» **REQUIREMENT**: Set down the lines below exactly as they stand, please. Go from the first through the one containing "32) + 8 * k + v".

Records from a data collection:
++++
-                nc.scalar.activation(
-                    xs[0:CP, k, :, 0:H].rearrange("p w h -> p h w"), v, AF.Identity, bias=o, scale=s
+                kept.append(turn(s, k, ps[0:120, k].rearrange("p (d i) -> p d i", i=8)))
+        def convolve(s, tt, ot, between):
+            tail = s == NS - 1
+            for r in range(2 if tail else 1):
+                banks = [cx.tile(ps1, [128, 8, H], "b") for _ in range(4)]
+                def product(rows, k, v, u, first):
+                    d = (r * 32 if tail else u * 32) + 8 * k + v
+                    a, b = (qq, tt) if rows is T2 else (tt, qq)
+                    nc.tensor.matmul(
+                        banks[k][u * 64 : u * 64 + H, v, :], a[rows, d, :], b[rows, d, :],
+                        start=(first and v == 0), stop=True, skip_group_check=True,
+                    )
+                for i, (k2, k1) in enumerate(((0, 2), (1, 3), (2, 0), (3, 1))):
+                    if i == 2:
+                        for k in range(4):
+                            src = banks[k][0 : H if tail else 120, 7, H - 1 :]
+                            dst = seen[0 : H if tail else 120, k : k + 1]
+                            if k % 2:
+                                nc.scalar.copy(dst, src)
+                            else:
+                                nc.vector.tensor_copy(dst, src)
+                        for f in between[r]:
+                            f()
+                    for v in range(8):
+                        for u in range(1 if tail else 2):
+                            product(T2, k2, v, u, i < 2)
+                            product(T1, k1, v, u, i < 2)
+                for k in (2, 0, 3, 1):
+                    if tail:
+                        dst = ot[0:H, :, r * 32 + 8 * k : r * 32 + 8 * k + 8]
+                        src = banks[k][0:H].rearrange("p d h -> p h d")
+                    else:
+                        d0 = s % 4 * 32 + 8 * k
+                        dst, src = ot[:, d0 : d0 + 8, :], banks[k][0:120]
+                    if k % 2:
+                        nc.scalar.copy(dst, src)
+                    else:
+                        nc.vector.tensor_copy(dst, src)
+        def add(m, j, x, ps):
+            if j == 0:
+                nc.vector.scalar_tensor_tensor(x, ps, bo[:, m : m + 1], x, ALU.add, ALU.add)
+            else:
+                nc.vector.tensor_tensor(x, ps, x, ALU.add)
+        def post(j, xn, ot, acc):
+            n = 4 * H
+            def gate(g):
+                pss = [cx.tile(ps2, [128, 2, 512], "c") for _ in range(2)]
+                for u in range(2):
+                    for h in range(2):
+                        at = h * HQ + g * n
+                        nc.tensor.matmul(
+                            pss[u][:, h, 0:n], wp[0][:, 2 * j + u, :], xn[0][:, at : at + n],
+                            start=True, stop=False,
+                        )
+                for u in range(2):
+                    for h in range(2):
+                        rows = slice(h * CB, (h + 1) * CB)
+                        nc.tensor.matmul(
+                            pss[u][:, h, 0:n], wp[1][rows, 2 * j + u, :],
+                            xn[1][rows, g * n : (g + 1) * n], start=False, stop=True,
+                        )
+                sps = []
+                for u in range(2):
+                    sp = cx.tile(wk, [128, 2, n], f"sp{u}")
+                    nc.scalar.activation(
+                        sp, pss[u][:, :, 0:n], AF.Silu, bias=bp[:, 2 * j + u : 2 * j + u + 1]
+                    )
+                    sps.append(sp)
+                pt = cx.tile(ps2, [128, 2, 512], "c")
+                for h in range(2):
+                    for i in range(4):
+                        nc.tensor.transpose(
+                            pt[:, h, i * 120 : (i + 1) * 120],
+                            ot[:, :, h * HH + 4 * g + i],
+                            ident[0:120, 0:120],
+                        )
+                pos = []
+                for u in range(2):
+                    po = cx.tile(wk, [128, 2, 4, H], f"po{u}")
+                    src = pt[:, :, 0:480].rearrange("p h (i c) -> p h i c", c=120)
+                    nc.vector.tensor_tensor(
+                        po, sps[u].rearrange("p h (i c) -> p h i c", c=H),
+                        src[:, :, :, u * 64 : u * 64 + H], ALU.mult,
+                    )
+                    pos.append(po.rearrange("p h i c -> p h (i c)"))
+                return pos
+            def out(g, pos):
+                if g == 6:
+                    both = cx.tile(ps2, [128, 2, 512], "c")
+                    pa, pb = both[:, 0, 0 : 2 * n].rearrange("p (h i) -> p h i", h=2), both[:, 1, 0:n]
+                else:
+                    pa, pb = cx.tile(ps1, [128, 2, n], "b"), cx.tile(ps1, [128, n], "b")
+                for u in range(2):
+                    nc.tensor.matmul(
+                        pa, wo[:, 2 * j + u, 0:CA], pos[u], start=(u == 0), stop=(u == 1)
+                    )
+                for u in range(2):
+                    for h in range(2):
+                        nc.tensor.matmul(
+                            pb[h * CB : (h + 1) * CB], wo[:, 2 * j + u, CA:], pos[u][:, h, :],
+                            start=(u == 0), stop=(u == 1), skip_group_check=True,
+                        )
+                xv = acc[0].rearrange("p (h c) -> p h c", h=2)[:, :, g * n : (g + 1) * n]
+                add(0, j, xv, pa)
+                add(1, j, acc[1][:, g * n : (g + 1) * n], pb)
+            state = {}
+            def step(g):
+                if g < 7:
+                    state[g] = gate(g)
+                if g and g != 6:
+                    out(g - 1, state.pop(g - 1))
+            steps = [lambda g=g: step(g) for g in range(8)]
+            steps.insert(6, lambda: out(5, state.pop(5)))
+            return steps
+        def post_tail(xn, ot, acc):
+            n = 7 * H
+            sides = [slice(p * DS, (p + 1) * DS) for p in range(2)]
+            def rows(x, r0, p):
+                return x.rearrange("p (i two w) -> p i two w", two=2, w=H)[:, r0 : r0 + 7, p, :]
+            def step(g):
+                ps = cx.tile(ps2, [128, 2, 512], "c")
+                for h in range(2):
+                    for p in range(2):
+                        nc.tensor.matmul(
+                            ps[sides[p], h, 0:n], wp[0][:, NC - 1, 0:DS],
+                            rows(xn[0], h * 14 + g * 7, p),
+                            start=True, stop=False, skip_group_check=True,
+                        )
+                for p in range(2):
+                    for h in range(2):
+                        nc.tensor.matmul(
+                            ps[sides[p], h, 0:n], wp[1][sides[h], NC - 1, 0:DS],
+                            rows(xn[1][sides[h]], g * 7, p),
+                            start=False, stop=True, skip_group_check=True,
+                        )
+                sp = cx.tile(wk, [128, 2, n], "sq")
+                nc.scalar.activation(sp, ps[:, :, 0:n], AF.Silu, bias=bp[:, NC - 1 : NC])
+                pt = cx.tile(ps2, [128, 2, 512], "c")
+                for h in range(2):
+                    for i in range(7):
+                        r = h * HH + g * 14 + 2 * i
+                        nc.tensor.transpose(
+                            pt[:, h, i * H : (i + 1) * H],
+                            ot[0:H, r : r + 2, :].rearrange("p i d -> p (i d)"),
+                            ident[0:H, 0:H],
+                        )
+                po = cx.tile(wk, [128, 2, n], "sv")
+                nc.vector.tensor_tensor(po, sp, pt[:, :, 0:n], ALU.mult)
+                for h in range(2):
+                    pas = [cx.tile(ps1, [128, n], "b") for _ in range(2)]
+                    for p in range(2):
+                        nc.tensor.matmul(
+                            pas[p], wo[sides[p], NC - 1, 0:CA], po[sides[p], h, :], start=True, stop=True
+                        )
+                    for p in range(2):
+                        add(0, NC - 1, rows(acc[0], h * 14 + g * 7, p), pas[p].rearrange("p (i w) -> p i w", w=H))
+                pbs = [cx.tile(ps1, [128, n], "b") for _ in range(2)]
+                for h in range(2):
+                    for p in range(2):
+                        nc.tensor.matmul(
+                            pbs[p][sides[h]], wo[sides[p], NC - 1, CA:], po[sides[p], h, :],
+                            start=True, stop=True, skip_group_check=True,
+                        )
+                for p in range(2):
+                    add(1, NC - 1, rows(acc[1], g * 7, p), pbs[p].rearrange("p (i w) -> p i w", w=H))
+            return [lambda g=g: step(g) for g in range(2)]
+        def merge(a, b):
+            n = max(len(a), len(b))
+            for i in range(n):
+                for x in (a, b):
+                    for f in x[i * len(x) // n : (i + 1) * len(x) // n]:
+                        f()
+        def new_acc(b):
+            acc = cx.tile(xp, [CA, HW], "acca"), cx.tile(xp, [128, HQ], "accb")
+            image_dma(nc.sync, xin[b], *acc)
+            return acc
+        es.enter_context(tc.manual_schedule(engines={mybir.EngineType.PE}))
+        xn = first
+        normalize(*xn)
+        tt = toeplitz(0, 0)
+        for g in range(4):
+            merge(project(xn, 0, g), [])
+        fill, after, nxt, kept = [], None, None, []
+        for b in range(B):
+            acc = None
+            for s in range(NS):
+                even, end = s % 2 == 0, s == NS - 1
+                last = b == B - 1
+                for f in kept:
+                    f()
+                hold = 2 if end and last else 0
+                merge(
++++
» **EXERCISE RESULT**:
-                nc.scalar.activation(
-                    xs[0:CP, k, :, 0:H].rearrange("p w h -> p h w"), v, AF.Identity, bias=o, scale=s
+                kept.append(turn(s, k, ps[0:120, k].rearrange("p (d i) -> p d i", i=8)))
+        def convolve(s, tt, ot, between):
+            tail = s == NS - 1
+            for r in range(2 if tail else 1):
+                banks = [cx.tile(ps1, [128, 8, H], "b") for _ in range(4)]
+                def product(rows, k, v, u, first):
+                    d = (r * 32 if tail else u * 32) + 8 * k + v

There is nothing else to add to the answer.